Are you going to choose from among Groundwork, Zenoss, Hyperic or any other project based on their contributions to the movement, or do their contributions to your own bottom line matter exclusively?
Written by Dana Blankenhorn, Inactive

Groundwork is trumpeting a Gartner report which describes a growing chorus of grumbles concerning the "big four" of IT management -- HP OpenView, IBM Tivoli, CA Unicenter and BMC Patrol.

But in discussing the report with ZDNet Tony Barbagallo, vice president of product management and marketing (left), acknowledged that the "big bang" in this space has not yet occurred.

"Linux didn’t take off until IBM recognized it and started using it," he said. Someone needs to commit to the process before things really change.

All of which brings me back to William Hurley (right), late of Qlusters, now at BMC and blogging. His first entry seeks to find a middle ground between proprietary and free, which he calls Opensville.

Opensville is a utopia.  Everyone who lives in the adjacent cities spends their free time in Opensville.  The parks are beautiful, the shopping is amazing, and the nights are pure Vegas. Sounds like a great place, huh? One problem: no one actually wants to live there.  No one wants to pay the taxes or put in the effort it takes to keep the city running.  Welcome to Opensville, population zero.

The Gartner report says 55% of the big customers surveyed would consider moving to an open source solution. But thinking isn't doing.

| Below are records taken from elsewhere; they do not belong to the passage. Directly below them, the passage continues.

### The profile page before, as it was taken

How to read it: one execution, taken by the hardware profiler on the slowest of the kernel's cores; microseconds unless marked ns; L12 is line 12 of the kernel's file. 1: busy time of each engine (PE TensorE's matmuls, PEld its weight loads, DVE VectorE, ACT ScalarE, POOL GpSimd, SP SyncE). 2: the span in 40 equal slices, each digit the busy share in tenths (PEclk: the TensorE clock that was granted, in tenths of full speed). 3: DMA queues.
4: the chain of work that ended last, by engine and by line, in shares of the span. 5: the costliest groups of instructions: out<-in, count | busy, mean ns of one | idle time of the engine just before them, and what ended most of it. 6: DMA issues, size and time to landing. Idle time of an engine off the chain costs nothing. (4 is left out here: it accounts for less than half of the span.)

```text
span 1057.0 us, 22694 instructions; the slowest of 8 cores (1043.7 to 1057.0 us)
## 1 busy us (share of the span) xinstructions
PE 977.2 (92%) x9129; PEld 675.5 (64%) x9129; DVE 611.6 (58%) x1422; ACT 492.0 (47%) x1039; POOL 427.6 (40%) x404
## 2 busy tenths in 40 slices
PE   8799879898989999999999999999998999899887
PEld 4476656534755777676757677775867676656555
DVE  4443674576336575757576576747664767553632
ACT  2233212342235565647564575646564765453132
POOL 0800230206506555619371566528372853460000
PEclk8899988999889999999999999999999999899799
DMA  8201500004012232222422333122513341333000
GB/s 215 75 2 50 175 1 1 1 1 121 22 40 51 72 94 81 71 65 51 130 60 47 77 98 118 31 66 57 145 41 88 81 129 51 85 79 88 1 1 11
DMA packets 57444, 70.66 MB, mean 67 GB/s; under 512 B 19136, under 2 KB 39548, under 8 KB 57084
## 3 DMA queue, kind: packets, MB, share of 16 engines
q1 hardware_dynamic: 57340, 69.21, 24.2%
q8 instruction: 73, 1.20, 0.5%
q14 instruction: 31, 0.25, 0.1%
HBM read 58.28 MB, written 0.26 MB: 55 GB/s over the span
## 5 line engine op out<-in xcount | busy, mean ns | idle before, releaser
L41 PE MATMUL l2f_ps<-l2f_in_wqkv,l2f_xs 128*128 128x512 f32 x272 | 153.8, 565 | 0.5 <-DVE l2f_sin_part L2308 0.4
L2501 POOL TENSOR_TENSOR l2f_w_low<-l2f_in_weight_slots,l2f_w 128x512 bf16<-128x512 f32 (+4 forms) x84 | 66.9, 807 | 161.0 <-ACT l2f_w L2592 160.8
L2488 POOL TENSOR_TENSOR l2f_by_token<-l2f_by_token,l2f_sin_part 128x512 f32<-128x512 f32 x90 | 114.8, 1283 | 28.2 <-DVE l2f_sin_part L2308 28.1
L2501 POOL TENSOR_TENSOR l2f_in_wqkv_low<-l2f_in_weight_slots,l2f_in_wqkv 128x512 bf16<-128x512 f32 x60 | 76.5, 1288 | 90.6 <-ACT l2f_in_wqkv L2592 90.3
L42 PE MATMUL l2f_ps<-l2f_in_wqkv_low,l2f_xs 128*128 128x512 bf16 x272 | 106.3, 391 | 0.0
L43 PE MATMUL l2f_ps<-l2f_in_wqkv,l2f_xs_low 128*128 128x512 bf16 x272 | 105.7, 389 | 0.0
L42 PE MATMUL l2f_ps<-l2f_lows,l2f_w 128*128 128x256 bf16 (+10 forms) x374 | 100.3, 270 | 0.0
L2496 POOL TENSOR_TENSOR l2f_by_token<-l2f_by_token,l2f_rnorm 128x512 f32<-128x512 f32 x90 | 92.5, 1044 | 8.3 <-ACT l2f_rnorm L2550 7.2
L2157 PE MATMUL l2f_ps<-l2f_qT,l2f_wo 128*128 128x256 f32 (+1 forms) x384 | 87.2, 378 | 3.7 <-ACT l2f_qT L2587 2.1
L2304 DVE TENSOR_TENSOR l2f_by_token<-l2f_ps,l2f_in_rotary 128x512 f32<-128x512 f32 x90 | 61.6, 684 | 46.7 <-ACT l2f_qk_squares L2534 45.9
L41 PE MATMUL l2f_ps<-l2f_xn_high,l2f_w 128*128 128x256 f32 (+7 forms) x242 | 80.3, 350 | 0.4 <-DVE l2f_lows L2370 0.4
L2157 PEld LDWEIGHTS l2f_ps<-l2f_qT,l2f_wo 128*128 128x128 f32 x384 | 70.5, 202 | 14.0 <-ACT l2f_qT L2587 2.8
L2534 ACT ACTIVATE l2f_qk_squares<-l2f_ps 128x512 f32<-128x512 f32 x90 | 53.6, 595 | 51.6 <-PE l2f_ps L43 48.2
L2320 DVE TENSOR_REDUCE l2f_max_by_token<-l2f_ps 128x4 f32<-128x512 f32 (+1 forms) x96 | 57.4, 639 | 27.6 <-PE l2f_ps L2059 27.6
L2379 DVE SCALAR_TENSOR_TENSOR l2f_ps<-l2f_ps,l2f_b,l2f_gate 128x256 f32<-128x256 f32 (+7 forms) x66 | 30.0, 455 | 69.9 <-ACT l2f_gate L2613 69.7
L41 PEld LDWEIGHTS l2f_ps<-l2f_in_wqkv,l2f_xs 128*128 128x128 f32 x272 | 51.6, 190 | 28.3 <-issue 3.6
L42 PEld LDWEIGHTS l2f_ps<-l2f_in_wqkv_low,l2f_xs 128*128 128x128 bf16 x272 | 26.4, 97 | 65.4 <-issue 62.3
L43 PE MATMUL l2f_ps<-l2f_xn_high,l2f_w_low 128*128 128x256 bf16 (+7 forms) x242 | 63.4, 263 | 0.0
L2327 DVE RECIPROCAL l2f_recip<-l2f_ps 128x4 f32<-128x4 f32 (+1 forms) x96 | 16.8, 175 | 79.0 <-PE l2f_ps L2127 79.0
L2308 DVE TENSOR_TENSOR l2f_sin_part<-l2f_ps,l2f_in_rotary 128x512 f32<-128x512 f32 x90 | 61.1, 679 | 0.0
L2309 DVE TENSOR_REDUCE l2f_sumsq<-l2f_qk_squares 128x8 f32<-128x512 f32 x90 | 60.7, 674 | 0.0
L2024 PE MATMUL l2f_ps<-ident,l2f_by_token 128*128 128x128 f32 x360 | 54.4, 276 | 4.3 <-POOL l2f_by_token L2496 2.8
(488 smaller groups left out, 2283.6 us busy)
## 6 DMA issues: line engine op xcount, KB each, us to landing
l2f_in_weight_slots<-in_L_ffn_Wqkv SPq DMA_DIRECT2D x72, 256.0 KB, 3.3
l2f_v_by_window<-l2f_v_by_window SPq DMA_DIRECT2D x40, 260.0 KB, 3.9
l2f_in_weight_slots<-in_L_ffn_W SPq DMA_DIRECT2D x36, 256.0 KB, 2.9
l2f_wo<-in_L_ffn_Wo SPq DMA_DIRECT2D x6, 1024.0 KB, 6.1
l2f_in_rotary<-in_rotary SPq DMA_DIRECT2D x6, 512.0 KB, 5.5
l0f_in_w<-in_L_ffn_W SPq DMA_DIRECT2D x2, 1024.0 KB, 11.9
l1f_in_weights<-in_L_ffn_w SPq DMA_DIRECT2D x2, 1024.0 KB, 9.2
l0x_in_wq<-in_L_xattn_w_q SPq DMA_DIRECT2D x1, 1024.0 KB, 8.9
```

The problem, as WHurley notes, is credit. He suggests a "mooch-o-meter" to measure the real commitment of companies like Groundwork to the open source ideal.

But does this matter to customers? Are you going to choose from among Groundwork, Zenoss, Hyperic or any other project based on their contributions to the movement, or do their contributions to your own bottom line matter exclusively?

Until you're willing to consider the former, I doubt you'll get much help from open source on the latter.